# Exercise
When a line contains the string "branch", it counts once; give the total of such lines in the entries below and nothing else.
[Opening Supplied information section]
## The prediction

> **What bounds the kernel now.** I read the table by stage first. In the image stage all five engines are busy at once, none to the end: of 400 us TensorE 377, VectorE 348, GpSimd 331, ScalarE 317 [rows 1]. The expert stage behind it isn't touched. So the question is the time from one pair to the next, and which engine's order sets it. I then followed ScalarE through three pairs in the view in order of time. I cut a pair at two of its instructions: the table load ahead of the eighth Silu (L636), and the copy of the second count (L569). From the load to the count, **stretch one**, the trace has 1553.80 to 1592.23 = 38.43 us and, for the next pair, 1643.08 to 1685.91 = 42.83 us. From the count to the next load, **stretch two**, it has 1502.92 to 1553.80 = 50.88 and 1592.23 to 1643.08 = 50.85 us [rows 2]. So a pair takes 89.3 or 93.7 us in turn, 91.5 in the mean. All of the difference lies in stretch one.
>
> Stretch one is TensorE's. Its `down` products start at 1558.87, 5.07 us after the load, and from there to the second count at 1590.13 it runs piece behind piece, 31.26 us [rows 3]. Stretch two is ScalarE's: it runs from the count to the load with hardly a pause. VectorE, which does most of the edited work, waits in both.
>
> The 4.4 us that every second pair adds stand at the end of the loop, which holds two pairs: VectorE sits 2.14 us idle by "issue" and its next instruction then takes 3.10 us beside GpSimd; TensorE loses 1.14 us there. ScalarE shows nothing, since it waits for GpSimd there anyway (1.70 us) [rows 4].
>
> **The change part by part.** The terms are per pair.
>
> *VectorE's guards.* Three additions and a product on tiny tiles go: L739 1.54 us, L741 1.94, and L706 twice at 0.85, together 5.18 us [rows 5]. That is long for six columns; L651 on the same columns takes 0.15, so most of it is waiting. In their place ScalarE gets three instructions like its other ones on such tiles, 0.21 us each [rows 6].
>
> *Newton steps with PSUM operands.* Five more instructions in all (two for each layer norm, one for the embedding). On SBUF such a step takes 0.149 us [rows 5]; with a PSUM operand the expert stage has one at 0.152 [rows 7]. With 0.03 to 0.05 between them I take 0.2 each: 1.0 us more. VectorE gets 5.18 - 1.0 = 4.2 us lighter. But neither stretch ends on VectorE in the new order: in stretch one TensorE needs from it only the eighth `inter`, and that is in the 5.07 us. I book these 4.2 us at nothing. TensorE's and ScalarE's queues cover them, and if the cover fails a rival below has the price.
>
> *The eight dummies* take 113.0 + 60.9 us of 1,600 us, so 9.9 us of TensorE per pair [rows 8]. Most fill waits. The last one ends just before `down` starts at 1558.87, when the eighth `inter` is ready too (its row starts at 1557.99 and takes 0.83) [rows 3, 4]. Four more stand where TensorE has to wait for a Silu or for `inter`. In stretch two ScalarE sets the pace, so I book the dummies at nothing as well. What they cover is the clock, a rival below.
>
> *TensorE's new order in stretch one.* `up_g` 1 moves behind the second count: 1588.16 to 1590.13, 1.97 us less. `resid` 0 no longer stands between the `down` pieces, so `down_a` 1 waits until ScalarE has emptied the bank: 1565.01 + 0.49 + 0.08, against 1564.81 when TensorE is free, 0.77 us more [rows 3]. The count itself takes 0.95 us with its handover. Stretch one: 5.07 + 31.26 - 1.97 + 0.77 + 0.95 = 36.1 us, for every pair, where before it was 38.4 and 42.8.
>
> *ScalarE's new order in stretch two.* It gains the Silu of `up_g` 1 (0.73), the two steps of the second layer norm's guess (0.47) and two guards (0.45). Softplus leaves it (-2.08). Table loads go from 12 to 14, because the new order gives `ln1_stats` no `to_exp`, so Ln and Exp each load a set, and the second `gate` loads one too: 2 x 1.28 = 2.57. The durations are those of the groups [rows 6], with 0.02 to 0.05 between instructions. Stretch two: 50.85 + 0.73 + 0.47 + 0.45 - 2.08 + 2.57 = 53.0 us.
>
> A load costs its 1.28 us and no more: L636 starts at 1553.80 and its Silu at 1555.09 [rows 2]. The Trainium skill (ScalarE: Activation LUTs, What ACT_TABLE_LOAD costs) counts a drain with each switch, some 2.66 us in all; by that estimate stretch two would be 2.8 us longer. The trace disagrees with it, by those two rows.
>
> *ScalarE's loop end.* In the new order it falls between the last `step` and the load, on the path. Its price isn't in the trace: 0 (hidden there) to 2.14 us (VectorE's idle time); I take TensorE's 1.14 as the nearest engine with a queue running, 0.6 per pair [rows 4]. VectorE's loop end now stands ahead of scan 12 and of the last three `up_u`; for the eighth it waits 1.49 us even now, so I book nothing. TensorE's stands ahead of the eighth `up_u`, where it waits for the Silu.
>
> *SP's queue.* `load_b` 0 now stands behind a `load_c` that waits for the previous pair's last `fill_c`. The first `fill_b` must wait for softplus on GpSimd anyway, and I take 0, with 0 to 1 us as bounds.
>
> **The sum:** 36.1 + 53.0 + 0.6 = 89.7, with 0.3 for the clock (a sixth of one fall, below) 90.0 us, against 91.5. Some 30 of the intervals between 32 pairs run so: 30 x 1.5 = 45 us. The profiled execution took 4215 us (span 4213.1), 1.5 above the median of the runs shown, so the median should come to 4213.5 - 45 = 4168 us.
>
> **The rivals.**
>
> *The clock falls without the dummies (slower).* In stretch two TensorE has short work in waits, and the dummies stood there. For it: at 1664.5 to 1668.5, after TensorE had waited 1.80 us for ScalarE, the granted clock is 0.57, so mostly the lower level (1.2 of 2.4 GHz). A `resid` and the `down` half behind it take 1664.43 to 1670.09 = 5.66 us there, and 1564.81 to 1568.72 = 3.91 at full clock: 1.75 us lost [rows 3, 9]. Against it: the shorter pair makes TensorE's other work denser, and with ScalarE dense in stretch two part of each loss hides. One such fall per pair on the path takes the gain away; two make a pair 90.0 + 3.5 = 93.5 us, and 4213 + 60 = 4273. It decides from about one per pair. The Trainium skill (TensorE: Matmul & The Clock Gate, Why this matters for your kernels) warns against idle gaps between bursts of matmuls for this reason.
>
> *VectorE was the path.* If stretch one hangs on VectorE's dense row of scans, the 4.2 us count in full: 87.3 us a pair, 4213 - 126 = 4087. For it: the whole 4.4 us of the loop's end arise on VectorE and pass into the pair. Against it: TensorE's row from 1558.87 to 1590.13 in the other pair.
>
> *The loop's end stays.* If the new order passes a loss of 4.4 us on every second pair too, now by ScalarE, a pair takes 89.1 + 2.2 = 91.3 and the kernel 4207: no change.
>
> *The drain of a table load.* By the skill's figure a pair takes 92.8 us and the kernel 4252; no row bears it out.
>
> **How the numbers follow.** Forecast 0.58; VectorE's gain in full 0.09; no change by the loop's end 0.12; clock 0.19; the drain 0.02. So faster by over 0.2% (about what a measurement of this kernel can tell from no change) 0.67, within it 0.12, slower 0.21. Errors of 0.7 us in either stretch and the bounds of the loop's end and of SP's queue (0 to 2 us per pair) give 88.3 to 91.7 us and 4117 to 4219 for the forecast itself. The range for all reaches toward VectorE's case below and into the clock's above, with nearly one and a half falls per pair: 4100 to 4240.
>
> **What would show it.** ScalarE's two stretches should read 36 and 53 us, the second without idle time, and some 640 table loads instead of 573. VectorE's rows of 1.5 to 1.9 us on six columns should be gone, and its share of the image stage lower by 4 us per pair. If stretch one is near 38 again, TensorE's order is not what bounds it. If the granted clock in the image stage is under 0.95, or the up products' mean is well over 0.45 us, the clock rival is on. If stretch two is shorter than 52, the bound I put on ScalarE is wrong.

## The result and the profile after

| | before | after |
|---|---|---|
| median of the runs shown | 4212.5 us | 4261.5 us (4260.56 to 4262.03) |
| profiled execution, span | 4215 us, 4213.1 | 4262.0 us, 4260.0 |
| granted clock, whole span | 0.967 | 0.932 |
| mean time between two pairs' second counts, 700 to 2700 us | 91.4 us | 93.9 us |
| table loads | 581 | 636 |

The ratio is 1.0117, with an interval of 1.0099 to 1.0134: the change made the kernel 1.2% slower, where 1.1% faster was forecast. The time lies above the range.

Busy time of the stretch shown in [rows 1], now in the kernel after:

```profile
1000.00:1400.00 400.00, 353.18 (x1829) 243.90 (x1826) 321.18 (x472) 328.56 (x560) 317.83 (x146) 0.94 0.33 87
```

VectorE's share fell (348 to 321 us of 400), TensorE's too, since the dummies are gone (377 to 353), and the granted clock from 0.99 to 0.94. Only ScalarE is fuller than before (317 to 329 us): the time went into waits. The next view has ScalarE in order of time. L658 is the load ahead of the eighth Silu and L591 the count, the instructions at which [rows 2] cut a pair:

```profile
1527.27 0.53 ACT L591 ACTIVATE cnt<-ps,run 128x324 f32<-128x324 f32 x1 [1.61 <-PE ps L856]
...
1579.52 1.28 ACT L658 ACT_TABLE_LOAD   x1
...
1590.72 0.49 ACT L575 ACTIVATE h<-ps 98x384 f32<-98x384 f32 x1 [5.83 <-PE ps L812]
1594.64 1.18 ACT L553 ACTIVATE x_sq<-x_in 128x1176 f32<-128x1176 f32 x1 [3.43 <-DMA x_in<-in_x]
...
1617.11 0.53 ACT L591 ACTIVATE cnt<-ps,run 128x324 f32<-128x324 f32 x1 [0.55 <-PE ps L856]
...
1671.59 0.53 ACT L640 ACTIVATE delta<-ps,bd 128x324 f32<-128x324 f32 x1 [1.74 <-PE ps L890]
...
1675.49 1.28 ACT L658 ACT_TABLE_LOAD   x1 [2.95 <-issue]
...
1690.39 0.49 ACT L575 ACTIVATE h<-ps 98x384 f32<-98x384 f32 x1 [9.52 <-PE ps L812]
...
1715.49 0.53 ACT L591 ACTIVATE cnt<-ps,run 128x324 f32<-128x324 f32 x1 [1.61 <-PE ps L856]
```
[Closing Supplied information section]
[Opening Supplied information section]
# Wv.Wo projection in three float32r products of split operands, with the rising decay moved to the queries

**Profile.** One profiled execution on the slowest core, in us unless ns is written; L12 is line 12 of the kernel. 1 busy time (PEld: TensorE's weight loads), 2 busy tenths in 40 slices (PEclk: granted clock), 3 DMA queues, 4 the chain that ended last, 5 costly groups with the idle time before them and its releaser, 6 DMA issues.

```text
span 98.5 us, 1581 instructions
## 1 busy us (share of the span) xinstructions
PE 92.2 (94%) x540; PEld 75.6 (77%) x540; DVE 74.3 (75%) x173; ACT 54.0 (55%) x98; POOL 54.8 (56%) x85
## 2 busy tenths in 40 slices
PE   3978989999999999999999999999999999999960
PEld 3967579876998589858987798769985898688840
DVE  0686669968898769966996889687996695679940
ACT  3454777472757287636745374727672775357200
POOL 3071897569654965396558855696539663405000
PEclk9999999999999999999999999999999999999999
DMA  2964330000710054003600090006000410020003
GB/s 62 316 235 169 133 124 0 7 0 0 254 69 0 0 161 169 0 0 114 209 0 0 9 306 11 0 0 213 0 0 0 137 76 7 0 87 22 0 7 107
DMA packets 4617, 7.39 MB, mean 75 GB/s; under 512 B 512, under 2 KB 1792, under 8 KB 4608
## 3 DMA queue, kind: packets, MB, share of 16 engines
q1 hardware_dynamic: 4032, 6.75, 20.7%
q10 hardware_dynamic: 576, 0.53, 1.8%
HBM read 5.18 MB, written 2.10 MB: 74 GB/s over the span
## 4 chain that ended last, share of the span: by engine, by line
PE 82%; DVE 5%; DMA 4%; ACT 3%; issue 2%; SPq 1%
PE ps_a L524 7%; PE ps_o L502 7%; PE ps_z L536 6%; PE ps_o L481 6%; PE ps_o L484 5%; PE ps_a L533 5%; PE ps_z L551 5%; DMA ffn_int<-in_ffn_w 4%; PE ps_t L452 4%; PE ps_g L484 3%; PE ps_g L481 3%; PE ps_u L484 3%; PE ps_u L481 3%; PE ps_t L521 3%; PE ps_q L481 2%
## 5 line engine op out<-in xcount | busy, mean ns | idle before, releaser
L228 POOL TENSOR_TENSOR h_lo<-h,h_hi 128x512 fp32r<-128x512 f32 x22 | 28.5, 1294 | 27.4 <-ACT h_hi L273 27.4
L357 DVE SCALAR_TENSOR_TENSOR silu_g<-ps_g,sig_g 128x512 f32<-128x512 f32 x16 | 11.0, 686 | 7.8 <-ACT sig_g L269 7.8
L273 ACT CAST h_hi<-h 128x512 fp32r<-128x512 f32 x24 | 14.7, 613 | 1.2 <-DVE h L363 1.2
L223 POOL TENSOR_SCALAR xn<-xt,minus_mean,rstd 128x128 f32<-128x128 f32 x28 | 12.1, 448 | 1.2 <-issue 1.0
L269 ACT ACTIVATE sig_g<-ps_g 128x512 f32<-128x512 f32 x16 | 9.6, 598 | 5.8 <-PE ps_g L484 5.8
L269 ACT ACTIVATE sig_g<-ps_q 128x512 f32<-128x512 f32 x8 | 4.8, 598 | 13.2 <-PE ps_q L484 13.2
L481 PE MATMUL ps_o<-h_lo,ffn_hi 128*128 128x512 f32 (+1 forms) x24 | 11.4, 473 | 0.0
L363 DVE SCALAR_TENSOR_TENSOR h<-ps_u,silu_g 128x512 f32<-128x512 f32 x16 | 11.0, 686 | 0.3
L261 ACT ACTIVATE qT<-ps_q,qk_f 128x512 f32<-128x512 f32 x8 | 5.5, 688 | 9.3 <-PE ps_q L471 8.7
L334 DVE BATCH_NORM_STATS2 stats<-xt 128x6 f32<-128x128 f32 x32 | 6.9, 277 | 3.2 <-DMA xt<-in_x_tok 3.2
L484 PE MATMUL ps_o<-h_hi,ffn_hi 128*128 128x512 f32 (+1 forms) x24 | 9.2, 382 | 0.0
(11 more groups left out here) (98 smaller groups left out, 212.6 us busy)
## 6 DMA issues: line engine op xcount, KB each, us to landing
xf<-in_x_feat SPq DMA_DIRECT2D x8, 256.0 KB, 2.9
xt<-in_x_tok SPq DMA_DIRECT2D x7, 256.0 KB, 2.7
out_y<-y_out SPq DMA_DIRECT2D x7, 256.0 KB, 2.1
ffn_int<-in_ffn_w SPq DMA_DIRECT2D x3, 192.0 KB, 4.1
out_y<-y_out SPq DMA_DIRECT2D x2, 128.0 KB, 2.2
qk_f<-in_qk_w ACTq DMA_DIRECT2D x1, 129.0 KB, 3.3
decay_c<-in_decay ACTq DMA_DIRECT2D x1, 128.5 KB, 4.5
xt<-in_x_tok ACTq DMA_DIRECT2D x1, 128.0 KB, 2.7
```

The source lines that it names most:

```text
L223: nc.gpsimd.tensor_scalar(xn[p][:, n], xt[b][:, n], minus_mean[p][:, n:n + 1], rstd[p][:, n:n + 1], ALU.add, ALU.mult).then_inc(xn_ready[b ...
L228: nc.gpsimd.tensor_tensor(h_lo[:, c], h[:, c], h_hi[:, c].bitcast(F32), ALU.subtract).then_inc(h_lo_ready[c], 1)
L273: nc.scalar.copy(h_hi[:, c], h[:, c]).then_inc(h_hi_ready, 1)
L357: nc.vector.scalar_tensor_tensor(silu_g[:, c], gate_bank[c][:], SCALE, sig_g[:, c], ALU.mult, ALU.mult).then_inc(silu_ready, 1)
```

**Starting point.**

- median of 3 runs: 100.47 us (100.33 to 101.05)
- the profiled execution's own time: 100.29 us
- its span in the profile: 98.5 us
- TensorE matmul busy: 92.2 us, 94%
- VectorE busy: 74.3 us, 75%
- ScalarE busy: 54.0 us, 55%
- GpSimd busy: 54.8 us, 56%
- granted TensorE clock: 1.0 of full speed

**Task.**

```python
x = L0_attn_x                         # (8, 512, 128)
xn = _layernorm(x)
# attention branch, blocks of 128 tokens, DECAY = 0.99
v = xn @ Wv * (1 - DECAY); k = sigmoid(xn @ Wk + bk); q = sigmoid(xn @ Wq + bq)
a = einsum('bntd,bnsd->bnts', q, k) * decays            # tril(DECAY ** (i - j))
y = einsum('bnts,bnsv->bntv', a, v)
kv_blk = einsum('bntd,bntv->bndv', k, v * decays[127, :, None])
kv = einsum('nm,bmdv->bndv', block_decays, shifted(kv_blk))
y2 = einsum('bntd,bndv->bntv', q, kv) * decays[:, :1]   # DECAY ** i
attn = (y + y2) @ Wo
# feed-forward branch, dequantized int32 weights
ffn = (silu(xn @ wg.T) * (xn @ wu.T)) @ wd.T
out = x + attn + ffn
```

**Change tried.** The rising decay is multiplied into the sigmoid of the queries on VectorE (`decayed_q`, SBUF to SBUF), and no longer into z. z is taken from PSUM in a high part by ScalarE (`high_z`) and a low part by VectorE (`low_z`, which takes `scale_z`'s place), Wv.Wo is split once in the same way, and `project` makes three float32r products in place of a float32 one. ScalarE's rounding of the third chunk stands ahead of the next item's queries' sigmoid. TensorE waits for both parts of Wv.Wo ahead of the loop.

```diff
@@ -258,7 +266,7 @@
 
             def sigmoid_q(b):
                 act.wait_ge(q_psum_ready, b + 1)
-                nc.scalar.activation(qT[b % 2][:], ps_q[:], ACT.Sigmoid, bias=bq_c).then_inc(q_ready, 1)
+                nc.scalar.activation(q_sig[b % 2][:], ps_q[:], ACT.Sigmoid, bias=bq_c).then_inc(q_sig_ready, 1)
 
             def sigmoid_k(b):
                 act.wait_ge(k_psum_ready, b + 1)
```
[Closing Supplied information section]
# Response to this task
2